Reformation for a brave new world?
He is a brave man who would open his account in 1980 with a bold call for the wholesale structural reorganisation of primary and secondary education. But how better to describe Dr Harry Judge (director of the Department of Educational Studies, University of Oxford), at the North of England Conference, calling for the end of the long-standing distinction between primary and secondary education and the reorganisation of all education beyond the age of 5 into two categories: compulsory and post-compulsory?
Dr Judge is certainly not alone in fancying a break at 16. Falling rolls are going to reinforce the already formidable evidence in favour of the concentration of teaching learning talent at what is now known as the sixth-form level.
The desirability of taking the opportunity to do this while at the same time getting rid of the rigid distinction between education and training, general education and vocational, full-time and part-time, continuous and discontinuous, is obvious.
The tertiary colleges have shown how this can be done. No doubt there are formidable logistical reasons why it would be impractical to go over to such a system overnight, but Dr Judge is surely right in thinking that the first step would be to accept the unity of the post-compulsory stage - as has been done in a few local areas where schools and FE colleges cooperate in making joint plans for the 16-19 age group.

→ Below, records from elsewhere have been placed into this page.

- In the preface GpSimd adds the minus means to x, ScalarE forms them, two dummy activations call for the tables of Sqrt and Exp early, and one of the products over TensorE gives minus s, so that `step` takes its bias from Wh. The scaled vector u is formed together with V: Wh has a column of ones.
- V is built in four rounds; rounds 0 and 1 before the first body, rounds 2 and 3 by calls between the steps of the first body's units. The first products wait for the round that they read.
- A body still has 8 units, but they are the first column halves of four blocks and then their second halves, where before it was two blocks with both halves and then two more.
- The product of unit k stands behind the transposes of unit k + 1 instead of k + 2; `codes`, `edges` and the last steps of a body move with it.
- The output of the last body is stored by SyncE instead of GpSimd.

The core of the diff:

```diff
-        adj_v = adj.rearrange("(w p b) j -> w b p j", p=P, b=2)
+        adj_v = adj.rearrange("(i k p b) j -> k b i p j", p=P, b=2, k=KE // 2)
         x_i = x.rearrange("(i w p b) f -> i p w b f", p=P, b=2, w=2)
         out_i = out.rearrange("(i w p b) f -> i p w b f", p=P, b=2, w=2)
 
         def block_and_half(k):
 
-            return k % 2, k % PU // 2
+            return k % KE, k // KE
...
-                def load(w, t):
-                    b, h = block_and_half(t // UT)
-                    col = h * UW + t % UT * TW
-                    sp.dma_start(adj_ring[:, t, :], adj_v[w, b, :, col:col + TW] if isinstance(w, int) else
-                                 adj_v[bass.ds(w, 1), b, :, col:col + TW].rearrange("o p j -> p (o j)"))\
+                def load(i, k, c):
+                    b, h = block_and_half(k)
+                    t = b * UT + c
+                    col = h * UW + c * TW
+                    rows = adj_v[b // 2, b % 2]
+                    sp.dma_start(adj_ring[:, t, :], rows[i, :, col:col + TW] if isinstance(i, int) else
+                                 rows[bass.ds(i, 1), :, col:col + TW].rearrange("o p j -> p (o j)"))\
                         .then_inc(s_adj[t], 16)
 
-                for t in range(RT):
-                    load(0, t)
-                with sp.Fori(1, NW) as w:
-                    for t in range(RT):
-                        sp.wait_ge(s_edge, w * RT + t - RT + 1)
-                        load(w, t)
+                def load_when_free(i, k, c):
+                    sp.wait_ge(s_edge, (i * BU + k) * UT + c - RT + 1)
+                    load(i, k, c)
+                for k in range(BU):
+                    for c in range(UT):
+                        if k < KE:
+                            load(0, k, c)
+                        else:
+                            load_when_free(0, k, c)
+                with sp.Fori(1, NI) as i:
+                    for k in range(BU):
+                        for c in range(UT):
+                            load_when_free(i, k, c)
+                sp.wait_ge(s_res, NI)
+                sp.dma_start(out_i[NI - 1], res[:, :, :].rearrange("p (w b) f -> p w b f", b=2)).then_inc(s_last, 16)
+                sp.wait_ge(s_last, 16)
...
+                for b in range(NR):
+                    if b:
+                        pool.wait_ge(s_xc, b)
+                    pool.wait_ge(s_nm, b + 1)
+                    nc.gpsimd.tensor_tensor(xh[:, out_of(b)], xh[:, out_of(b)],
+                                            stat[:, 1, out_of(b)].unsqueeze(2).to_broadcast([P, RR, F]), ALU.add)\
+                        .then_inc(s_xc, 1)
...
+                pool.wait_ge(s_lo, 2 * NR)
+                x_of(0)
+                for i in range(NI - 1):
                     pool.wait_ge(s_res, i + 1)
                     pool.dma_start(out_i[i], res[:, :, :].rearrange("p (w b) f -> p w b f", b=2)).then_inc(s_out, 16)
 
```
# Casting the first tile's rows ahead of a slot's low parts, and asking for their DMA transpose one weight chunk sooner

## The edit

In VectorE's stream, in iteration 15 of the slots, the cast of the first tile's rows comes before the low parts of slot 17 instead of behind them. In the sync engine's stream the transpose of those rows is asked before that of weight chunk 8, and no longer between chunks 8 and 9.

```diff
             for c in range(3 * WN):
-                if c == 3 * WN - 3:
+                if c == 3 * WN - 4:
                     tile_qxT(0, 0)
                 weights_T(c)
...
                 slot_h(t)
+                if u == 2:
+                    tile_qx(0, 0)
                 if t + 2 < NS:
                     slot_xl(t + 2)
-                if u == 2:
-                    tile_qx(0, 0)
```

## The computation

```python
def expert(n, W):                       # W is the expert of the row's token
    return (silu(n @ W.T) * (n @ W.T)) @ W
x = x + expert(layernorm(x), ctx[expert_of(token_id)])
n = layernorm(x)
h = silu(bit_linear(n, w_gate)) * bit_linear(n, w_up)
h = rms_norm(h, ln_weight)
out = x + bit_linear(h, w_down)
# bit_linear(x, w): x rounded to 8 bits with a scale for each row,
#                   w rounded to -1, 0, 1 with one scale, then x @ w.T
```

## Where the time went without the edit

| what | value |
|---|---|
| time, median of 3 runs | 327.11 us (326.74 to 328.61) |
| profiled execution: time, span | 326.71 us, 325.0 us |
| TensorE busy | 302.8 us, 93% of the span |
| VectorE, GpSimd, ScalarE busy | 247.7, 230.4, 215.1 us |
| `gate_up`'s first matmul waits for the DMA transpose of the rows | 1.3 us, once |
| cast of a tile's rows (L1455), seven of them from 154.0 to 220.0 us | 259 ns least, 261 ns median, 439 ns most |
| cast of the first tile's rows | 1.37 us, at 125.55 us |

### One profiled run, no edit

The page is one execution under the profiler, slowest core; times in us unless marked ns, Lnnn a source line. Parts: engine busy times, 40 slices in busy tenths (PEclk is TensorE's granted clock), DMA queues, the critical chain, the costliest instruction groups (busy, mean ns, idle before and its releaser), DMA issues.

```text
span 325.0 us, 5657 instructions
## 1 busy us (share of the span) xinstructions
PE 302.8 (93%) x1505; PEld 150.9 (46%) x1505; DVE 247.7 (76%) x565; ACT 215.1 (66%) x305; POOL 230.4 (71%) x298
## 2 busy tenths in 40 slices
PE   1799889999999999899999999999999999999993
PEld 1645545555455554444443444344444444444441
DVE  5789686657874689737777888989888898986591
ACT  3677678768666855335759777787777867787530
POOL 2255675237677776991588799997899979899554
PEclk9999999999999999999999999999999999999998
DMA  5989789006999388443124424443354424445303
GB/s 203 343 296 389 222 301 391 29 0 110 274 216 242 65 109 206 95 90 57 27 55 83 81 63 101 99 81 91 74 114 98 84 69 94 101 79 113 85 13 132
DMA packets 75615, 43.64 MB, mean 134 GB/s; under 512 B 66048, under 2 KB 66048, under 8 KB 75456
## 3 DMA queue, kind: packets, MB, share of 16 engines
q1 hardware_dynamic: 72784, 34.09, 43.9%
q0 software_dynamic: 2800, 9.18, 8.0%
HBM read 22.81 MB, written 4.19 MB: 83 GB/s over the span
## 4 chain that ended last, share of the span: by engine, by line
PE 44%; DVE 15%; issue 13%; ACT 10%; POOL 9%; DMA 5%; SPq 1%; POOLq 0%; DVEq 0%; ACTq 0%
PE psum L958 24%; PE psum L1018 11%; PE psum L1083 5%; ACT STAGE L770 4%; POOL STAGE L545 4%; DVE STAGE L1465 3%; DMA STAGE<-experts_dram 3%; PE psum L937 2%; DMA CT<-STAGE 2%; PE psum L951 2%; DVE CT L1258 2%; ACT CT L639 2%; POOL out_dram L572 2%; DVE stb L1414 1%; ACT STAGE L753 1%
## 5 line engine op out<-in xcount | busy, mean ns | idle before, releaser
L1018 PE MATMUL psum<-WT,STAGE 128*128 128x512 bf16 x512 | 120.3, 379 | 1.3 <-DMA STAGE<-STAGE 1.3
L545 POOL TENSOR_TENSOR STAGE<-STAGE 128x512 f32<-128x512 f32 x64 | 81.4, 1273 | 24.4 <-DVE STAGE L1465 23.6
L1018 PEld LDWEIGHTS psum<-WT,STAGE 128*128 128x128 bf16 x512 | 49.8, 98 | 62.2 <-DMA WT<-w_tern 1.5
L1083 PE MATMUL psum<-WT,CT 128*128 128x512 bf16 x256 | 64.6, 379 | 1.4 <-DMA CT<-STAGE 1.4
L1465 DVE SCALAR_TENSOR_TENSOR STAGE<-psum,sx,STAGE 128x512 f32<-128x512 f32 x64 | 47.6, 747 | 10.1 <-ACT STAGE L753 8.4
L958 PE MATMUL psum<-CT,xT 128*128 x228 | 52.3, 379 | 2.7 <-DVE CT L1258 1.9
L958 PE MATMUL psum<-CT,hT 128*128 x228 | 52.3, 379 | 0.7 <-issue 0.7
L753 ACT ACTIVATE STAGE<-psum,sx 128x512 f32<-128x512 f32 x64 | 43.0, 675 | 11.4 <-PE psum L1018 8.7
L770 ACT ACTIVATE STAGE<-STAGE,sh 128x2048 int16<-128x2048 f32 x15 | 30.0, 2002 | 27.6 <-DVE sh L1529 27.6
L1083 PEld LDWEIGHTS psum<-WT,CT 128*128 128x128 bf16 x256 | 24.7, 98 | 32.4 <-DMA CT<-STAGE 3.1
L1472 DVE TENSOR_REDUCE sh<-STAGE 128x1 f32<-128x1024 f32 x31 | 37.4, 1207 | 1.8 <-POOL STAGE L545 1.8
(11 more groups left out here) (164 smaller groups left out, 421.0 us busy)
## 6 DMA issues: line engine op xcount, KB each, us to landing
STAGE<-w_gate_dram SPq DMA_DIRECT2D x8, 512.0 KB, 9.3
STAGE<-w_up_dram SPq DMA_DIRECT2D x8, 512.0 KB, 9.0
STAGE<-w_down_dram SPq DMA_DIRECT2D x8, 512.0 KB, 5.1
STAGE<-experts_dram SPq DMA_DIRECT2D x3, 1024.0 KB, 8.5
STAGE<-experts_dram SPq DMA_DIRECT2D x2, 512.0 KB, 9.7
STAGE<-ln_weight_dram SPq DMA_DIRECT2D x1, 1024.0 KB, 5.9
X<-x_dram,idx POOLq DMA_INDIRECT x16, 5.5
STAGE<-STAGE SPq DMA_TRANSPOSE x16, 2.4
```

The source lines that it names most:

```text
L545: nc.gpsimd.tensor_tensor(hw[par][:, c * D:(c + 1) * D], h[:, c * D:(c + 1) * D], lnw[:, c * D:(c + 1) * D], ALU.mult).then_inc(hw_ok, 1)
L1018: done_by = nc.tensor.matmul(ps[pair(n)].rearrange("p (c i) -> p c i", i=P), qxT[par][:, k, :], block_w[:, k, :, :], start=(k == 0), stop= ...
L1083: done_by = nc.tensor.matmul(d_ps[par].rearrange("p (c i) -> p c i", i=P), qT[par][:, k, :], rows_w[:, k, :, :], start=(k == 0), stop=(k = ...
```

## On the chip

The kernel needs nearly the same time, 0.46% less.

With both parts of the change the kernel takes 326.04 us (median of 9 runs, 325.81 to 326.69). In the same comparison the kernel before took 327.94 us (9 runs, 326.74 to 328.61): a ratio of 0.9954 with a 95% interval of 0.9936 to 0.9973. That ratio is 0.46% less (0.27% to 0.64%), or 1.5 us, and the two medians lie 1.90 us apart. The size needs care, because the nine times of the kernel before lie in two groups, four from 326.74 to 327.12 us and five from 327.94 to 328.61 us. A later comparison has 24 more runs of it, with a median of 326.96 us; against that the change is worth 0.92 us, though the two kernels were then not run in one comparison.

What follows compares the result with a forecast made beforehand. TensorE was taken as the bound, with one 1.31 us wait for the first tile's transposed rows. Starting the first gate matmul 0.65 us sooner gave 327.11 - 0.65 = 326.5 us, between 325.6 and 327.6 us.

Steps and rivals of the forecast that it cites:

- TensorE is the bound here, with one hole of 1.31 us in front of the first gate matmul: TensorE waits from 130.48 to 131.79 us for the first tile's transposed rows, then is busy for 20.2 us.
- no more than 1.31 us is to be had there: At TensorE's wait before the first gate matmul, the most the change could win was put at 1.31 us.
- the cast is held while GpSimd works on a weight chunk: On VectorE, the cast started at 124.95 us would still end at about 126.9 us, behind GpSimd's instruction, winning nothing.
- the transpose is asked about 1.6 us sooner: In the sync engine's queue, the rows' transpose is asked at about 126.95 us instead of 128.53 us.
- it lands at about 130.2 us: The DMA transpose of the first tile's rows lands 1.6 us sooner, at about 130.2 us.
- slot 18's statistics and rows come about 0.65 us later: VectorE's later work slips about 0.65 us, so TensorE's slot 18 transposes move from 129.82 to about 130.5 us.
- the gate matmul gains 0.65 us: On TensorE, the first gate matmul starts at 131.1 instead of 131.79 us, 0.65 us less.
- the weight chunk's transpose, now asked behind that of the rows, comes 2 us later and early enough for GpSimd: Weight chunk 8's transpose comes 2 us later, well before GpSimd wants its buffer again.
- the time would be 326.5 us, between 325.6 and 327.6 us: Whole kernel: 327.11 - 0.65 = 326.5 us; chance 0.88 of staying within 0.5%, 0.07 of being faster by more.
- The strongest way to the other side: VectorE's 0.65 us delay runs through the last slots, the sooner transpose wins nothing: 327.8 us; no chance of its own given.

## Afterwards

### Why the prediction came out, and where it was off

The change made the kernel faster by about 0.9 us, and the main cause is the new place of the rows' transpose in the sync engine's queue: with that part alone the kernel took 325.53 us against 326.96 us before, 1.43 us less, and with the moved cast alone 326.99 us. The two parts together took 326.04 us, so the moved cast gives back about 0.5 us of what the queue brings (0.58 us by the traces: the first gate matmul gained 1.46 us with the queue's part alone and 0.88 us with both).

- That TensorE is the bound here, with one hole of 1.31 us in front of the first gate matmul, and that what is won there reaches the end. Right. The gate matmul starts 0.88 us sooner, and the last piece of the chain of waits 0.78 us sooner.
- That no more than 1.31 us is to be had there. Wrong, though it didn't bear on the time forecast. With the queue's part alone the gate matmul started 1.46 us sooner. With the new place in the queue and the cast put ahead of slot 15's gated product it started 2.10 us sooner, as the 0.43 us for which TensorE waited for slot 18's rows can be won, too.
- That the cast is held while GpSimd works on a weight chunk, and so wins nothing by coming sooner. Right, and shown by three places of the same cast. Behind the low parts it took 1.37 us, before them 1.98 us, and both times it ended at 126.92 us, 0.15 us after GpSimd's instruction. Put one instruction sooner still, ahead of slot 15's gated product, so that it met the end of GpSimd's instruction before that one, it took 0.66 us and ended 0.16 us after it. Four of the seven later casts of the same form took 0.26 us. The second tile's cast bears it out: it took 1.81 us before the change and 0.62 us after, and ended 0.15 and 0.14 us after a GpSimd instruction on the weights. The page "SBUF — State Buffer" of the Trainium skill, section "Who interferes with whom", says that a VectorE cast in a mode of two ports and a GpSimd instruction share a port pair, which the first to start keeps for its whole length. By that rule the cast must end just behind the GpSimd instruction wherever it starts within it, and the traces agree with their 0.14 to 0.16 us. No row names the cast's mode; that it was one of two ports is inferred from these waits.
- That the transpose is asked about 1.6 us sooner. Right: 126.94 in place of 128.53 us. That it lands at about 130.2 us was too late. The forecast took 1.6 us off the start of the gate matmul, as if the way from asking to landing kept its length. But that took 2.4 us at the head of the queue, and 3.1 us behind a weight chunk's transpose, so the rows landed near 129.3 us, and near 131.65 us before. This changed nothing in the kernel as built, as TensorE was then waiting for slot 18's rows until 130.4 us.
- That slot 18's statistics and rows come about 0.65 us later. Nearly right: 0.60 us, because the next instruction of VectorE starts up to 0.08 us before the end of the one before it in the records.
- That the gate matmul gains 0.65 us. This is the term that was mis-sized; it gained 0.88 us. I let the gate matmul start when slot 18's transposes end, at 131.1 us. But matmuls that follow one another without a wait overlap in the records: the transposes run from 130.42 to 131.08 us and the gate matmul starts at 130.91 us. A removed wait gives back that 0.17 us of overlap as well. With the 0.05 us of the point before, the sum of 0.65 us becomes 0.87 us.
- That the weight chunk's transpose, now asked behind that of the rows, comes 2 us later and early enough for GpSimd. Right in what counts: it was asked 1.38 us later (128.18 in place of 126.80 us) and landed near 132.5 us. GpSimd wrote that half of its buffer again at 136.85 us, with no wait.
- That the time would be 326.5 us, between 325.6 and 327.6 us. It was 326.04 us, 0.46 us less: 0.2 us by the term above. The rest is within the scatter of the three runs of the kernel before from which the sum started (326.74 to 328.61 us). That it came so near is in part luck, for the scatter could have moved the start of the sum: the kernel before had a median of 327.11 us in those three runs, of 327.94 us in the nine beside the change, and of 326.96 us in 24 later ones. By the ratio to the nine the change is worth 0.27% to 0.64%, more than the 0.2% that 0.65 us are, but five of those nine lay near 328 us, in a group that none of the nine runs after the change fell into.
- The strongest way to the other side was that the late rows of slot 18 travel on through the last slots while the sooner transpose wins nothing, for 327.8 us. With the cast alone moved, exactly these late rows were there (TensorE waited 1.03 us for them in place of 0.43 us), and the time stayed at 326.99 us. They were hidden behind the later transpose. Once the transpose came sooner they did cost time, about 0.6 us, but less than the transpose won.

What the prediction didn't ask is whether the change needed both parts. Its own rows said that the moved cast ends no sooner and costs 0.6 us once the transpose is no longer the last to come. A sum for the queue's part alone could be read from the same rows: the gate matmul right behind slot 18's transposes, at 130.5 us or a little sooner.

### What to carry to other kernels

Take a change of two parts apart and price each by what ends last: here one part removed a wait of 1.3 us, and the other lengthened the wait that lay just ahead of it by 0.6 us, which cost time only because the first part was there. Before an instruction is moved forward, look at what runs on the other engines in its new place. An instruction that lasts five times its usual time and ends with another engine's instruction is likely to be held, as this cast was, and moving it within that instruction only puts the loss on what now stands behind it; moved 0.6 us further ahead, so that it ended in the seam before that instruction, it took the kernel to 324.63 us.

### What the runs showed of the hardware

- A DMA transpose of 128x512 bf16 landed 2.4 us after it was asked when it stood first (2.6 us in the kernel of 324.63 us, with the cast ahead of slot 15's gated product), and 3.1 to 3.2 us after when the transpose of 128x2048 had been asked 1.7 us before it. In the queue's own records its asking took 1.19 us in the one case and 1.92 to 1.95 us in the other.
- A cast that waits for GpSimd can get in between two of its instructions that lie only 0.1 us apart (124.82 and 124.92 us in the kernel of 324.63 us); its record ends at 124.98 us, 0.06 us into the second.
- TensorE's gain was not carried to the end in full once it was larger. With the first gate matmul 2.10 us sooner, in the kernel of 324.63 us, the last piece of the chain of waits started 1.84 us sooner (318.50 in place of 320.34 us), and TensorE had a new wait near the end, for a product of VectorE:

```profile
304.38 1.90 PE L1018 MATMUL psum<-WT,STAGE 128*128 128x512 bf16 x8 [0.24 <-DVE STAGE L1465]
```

It is a safe bet that what to do about the 16-19 age range will provide a major preoccupation for the 1980s as it did for the second half of the 1970s. Dr Judge must be right, in logic, to challenge the arbitrary way in which resources are distributed over the post-compulsory age groups - in particular, the sharp distinction between the generous mandatory student grants for full-time higher education and the haphazard and inadequate support for those who stay on elsewhere.
Now is the time, when Dr Boyson (Rhodes Boyson, schools minister) is dusting off plans for loans, to consider ways of redistributing the present package. But this requires a firm commitment to future development. Otherwise redistribution is quickly overtaken by elimination.